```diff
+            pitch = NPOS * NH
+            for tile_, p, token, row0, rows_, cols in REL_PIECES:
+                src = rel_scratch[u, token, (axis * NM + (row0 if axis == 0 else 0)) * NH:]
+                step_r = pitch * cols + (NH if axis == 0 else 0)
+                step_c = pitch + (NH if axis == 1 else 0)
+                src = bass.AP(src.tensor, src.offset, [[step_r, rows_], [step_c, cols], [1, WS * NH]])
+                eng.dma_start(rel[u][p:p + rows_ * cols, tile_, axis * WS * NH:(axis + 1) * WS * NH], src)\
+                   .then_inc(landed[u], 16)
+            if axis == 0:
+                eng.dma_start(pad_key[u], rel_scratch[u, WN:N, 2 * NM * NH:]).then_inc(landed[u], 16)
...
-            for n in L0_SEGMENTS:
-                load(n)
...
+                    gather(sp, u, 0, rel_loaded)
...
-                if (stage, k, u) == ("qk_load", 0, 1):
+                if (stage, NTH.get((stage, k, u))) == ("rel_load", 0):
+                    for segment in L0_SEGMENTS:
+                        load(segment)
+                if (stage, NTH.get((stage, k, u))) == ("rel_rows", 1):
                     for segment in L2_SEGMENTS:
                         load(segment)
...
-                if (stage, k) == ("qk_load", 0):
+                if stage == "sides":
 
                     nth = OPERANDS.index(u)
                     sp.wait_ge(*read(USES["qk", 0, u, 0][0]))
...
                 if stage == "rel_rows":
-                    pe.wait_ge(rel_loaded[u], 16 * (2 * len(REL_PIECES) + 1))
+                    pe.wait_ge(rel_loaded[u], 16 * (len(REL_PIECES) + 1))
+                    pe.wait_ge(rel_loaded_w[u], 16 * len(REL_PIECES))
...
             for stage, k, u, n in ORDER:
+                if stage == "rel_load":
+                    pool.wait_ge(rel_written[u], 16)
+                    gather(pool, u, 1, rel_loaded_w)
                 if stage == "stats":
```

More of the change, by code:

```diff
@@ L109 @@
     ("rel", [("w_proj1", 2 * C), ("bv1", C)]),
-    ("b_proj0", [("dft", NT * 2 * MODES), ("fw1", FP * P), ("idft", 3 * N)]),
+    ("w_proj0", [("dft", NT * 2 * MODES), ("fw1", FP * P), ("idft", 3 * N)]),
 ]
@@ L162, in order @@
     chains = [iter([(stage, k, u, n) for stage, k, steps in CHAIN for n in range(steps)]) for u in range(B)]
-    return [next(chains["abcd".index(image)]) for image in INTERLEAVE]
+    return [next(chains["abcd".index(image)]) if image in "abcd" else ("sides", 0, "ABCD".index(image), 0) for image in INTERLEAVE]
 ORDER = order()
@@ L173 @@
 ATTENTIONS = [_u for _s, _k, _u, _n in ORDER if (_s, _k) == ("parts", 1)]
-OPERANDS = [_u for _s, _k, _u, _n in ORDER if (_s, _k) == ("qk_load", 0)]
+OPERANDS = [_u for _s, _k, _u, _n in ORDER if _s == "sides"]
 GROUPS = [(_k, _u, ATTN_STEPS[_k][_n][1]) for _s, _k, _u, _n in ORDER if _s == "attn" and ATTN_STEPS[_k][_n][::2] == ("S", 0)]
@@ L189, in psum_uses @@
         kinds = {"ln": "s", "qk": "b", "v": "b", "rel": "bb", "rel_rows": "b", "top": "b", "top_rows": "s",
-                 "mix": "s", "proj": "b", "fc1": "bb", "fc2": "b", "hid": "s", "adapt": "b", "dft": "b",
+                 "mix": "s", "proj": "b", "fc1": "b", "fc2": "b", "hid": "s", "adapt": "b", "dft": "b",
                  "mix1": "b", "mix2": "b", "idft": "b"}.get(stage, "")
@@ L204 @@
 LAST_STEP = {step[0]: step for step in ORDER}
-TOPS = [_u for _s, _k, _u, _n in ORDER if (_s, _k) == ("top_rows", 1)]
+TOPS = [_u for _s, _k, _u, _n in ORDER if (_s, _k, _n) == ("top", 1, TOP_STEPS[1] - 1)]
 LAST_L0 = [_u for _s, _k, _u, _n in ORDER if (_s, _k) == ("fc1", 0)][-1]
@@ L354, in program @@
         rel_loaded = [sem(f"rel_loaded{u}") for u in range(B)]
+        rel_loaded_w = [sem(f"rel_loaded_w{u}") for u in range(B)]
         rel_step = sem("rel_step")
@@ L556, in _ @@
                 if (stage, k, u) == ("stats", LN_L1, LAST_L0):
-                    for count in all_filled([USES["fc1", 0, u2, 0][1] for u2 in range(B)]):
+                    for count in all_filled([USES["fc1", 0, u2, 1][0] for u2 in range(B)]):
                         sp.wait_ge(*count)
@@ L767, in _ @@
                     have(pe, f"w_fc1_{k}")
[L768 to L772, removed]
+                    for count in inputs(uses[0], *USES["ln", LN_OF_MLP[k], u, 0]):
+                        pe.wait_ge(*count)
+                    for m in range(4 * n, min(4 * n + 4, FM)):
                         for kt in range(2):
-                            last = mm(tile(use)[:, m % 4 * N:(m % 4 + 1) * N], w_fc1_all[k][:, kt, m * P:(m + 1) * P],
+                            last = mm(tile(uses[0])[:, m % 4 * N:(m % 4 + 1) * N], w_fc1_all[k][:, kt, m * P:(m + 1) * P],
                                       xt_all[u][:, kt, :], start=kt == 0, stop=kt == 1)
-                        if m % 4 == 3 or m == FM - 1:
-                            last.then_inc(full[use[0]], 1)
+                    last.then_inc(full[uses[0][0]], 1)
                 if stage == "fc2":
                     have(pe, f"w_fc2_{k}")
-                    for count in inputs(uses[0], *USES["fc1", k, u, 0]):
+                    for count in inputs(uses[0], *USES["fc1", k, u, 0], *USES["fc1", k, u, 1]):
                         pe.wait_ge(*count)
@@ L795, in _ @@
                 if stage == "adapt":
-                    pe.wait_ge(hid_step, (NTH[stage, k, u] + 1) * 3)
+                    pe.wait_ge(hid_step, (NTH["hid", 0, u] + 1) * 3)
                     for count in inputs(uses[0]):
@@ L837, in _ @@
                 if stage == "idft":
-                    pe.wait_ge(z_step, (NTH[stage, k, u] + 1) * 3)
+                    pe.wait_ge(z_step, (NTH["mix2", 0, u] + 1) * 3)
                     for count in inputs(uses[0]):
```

_ _ _ _

■ Action item ■
Which lines above hold the string "INTERLEAVE"? Please copy all of them.

■ Output ■
-    return [next(chains["abcd".index(image)]) for image in INTERLEAVE]
+    return [next(chains["abcd".index(image)]) if image in "abcd" else ("sides", 0, "ABCD".index(image), 0) for image in INTERLEAVE]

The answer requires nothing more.